Task input below:
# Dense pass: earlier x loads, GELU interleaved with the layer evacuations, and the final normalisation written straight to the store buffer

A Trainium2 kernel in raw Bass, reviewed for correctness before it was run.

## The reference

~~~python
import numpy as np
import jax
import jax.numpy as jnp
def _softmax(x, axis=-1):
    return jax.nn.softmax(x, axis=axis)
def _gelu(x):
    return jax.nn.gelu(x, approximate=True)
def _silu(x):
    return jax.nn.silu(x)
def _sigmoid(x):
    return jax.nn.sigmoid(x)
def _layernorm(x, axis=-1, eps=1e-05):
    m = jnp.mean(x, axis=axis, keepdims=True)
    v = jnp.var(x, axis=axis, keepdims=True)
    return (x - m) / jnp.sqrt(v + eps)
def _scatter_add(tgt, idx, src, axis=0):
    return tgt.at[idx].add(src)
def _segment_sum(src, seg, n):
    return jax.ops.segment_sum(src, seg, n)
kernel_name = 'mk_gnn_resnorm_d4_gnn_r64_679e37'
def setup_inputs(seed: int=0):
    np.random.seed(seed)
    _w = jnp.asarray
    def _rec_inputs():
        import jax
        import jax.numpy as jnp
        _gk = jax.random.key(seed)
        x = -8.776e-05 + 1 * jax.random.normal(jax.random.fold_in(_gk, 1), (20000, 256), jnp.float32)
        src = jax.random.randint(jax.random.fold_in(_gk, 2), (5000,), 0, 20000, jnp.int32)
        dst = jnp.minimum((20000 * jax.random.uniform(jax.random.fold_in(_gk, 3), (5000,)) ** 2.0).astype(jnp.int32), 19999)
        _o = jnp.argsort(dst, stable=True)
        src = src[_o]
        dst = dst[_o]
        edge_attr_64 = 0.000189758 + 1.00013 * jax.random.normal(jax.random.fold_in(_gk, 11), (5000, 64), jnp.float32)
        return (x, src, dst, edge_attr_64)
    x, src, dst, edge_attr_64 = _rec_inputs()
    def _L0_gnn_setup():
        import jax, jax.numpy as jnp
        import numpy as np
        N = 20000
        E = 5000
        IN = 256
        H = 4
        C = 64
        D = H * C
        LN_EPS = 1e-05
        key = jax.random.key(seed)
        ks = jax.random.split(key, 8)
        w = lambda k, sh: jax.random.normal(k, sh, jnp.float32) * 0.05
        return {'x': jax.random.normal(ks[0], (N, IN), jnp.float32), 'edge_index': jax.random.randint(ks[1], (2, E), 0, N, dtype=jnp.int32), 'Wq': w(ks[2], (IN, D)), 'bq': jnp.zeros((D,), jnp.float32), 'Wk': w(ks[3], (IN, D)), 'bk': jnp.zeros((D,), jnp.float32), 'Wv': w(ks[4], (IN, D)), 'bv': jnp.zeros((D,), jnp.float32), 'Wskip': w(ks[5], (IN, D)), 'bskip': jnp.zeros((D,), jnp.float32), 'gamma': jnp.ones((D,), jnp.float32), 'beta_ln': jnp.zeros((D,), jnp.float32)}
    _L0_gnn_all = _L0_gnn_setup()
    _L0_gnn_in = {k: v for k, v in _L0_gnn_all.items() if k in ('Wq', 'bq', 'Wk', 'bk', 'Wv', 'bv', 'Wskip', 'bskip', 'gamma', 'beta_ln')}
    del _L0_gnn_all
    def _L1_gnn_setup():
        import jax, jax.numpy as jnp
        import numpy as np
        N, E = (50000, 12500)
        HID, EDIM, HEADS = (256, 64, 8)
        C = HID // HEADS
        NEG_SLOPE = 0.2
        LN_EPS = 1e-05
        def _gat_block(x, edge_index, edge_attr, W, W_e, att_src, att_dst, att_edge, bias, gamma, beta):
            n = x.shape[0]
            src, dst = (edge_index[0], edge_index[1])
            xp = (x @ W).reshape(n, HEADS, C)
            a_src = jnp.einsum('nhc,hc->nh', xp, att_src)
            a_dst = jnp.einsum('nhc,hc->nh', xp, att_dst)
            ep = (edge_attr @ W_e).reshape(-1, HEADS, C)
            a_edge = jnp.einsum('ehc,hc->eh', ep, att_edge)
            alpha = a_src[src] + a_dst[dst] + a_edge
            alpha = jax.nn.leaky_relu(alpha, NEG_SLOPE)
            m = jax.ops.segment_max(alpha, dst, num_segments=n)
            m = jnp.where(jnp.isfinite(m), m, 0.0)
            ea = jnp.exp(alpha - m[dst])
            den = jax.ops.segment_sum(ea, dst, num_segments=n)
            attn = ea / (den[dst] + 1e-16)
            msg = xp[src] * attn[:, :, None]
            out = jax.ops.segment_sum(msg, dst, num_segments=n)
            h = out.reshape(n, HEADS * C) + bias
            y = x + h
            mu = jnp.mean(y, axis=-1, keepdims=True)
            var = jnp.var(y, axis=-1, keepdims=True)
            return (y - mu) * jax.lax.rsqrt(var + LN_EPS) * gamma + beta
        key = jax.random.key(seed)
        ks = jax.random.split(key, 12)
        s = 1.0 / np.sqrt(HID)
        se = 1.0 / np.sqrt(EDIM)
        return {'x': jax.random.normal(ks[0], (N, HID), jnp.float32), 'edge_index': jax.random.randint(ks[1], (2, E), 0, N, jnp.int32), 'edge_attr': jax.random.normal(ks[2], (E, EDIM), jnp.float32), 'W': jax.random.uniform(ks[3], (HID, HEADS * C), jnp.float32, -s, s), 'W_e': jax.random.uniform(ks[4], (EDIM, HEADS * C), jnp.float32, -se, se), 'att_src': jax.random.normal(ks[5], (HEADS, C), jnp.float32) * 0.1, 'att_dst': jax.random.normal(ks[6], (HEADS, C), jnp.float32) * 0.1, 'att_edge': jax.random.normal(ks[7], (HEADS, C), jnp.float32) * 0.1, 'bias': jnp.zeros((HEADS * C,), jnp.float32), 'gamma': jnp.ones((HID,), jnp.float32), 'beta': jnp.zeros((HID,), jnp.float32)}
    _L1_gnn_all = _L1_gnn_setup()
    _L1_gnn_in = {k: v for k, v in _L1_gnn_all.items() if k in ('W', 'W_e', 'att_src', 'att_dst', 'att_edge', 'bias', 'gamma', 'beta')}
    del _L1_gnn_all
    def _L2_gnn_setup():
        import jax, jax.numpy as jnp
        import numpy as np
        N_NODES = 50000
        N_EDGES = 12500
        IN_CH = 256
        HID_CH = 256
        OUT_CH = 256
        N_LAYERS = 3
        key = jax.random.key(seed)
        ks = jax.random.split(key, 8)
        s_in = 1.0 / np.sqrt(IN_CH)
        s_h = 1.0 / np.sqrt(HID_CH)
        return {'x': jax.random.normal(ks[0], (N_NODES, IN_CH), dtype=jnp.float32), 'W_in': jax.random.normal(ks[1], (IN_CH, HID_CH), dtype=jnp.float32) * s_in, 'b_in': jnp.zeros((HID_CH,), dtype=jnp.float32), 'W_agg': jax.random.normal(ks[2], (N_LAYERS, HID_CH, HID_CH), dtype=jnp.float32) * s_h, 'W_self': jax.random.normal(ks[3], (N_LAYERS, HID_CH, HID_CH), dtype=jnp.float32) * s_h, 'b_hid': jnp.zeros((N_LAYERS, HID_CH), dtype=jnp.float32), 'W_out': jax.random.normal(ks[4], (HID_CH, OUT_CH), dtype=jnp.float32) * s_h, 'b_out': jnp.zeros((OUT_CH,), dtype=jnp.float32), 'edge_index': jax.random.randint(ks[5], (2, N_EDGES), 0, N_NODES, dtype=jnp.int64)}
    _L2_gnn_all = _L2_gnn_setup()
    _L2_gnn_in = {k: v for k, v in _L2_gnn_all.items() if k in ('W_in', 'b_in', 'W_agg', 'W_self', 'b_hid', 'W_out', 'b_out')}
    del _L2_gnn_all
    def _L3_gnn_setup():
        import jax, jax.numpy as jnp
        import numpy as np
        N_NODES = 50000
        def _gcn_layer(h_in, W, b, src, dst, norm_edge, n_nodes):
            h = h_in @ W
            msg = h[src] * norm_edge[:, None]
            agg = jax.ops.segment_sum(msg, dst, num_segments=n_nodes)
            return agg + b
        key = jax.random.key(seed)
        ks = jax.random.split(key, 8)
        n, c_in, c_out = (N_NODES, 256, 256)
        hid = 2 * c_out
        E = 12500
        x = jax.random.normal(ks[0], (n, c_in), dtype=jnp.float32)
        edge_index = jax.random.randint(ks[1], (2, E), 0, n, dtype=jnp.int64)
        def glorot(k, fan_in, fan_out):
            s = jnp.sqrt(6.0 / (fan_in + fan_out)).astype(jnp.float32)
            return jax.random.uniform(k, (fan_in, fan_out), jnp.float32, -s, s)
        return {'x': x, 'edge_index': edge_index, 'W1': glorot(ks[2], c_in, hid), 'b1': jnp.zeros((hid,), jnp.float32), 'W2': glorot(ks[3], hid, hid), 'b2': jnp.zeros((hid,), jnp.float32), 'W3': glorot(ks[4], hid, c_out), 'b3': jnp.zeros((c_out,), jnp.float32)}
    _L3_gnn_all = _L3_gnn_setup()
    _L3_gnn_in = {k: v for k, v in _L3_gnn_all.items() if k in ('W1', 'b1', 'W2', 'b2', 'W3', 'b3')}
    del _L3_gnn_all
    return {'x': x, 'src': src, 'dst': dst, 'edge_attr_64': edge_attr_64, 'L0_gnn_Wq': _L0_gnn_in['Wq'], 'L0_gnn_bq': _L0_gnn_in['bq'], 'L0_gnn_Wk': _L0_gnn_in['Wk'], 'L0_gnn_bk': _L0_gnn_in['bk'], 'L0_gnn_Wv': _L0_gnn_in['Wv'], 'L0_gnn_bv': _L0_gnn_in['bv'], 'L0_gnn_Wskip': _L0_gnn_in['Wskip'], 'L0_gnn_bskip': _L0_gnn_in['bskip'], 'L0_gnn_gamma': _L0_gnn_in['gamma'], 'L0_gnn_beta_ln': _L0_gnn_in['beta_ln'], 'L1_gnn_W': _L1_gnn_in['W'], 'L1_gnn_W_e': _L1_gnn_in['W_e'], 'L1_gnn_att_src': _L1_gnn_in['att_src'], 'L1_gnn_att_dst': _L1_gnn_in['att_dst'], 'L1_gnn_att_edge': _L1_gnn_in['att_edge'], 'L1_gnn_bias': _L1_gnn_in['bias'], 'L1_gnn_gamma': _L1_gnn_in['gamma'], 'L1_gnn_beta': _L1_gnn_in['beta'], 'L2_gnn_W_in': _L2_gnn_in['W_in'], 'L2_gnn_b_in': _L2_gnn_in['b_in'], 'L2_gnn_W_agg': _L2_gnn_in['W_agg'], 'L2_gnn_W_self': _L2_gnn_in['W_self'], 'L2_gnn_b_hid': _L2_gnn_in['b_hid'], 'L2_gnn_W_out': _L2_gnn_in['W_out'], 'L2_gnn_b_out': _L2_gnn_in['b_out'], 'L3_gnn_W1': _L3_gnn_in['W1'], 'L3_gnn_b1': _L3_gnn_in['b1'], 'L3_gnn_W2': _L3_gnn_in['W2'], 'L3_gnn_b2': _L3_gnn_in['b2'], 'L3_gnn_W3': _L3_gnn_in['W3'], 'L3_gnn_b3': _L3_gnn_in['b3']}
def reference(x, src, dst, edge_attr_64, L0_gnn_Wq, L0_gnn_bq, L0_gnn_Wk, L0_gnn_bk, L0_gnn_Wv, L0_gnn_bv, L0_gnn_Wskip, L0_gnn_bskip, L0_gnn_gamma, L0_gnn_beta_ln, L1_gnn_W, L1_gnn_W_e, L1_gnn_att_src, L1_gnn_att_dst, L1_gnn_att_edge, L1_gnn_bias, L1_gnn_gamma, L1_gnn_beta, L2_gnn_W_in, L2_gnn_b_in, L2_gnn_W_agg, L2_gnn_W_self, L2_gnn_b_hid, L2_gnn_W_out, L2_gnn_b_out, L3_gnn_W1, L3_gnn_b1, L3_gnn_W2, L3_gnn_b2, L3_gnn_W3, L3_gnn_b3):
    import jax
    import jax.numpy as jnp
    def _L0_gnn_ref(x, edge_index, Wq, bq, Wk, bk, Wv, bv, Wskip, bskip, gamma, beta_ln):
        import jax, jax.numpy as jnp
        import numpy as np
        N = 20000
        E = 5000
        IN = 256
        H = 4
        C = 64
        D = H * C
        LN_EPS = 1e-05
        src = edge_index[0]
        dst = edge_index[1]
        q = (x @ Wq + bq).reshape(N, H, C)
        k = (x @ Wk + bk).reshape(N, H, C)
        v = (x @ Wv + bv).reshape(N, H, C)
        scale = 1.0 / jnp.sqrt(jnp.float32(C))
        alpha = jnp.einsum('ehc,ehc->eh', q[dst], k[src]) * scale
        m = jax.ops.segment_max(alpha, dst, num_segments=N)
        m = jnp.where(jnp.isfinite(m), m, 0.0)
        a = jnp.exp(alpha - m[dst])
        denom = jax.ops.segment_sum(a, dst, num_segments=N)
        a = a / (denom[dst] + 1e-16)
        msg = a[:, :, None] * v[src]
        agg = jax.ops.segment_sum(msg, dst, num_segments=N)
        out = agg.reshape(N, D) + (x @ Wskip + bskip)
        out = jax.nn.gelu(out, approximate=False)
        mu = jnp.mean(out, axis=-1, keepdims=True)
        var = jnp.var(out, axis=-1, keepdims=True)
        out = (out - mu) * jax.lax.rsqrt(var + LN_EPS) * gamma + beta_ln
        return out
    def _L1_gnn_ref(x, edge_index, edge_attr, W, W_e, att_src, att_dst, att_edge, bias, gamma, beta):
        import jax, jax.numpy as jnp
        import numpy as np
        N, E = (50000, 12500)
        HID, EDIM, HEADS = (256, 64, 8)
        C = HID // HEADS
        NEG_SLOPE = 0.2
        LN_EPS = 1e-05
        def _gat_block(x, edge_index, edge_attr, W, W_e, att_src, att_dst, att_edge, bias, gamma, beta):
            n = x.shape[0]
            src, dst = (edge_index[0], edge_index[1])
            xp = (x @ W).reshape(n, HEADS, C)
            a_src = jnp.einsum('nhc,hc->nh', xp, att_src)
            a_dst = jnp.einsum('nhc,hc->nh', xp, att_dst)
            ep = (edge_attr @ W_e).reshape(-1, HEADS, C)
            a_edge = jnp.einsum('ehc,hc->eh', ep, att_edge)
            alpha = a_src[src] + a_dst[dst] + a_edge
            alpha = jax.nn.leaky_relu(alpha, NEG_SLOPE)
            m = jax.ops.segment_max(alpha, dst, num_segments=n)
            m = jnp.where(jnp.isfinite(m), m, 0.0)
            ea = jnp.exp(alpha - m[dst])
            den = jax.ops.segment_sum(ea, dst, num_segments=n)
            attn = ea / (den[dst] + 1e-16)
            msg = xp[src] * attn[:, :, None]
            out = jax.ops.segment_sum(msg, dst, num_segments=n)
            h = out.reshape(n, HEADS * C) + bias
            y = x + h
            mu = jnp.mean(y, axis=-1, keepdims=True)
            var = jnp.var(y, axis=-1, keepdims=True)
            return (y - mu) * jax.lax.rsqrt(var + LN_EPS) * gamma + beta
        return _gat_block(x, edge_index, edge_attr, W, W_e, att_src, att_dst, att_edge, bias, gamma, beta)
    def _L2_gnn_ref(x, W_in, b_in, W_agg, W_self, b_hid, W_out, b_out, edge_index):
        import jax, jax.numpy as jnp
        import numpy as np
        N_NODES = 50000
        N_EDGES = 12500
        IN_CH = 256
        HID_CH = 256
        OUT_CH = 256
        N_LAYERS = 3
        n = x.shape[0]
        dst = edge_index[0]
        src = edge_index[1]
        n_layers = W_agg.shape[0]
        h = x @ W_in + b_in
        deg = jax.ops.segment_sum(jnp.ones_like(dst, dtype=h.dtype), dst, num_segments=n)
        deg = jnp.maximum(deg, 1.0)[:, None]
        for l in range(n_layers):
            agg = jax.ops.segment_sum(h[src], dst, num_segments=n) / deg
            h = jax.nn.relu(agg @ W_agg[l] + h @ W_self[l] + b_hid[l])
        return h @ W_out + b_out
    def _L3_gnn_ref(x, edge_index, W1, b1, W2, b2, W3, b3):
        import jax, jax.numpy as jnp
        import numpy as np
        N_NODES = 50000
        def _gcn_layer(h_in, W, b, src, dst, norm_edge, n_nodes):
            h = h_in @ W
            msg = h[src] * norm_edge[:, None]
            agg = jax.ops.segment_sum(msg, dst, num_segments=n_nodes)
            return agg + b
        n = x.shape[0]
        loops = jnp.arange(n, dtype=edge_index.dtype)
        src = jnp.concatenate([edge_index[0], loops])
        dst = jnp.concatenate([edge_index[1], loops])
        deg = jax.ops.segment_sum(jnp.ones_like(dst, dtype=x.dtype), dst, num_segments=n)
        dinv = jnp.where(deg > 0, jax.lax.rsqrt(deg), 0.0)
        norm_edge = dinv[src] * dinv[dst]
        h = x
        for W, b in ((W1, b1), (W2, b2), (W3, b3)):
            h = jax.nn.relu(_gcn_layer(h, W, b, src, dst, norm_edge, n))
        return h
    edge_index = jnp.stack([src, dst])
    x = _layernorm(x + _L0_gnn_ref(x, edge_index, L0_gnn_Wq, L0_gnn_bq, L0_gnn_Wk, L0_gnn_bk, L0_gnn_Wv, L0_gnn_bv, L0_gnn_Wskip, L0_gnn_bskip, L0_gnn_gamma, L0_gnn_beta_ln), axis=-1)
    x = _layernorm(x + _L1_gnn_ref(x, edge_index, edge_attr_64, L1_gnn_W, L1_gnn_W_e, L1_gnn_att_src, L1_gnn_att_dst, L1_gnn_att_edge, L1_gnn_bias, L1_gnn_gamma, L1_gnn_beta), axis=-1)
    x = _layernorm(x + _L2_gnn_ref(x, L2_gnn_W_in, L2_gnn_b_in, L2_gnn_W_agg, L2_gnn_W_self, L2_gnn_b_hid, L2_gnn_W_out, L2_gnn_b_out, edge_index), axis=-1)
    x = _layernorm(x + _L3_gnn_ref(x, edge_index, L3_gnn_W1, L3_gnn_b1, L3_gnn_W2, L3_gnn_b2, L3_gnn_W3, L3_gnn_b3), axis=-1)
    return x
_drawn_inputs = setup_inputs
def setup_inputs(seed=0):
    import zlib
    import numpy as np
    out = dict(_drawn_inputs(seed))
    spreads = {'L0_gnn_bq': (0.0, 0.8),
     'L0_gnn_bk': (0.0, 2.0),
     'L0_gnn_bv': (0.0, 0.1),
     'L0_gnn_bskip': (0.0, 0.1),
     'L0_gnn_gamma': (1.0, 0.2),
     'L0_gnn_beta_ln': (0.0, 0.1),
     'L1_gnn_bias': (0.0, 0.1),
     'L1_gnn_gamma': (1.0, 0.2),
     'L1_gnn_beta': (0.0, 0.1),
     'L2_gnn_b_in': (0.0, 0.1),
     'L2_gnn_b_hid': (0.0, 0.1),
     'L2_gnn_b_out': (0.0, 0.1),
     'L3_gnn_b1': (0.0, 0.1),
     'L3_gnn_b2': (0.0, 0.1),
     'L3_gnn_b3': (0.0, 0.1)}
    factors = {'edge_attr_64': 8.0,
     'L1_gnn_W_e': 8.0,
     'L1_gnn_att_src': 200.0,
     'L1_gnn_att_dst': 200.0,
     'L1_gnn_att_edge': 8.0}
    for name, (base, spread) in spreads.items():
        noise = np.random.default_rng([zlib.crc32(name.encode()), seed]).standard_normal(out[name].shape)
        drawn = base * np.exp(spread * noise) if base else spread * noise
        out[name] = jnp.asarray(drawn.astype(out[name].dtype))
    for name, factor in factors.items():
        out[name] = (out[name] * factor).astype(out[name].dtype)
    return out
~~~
End of Task input.
### Your goal
Of the entries above, repeat exactly the lines from the line with "del _L1_gnn_all" through the line with "s = jnp.sqrt(6.0", both of them included.

### Answer to this problem
    del _L1_gnn_all
    def _L2_gnn_setup():
        import jax, jax.numpy as jnp
        import numpy as np
        N_NODES = 50000
        N_EDGES = 12500
        IN_CH = 256
        HID_CH = 256
        OUT_CH = 256
        N_LAYERS = 3
        key = jax.random.key(seed)
        ks = jax.random.split(key, 8)
        s_in = 1.0 / np.sqrt(IN_CH)
        s_h = 1.0 / np.sqrt(HID_CH)
        return {'x': jax.random.normal(ks[0], (N_NODES, IN_CH), dtype=jnp.float32), 'W_in': jax.random.normal(ks[1], (IN_CH, HID_CH), dtype=jnp.float32) * s_in, 'b_in': jnp.zeros((HID_CH,), dtype=jnp.float32), 'W_agg': jax.random.normal(ks[2], (N_LAYERS, HID_CH, HID_CH), dtype=jnp.float32) * s_h, 'W_self': jax.random.normal(ks[3], (N_LAYERS, HID_CH, HID_CH), dtype=jnp.float32) * s_h, 'b_hid': jnp.zeros((N_LAYERS, HID_CH), dtype=jnp.float32), 'W_out': jax.random.normal(ks[4], (HID_CH, OUT_CH), dtype=jnp.float32) * s_h, 'b_out': jnp.zeros((OUT_CH,), dtype=jnp.float32), 'edge_index': jax.random.randint(ks[5], (2, N_EDGES), 0, N_NODES, dtype=jnp.int64)}
    _L2_gnn_all = _L2_gnn_setup()
    _L2_gnn_in = {k: v for k, v in _L2_gnn_all.items() if k in ('W_in', 'b_in', 'W_agg', 'W_self', 'b_hid', 'W_out', 'b_out')}
    del _L2_gnn_all
    def _L3_gnn_setup():
        import jax, jax.numpy as jnp
        import numpy as np
        N_NODES = 50000
        def _gcn_layer(h_in, W, b, src, dst, norm_edge, n_nodes):
            h = h_in @ W
            msg = h[src] * norm_edge[:, None]
            agg = jax.ops.segment_sum(msg, dst, num_segments=n_nodes)
            return agg + b
        key = jax.random.key(seed)
        ks = jax.random.split(key, 8)
        n, c_in, c_out = (N_NODES, 256, 256)
        hid = 2 * c_out
        E = 12500
        x = jax.random.normal(ks[0], (n, c_in), dtype=jnp.float32)
        edge_index = jax.random.randint(ks[1], (2, E), 0, n, dtype=jnp.int64)
        def glorot(k, fan_in, fan_out):
            s = jnp.sqrt(6.0 / (fan_in + fan_out)).astype(jnp.float32)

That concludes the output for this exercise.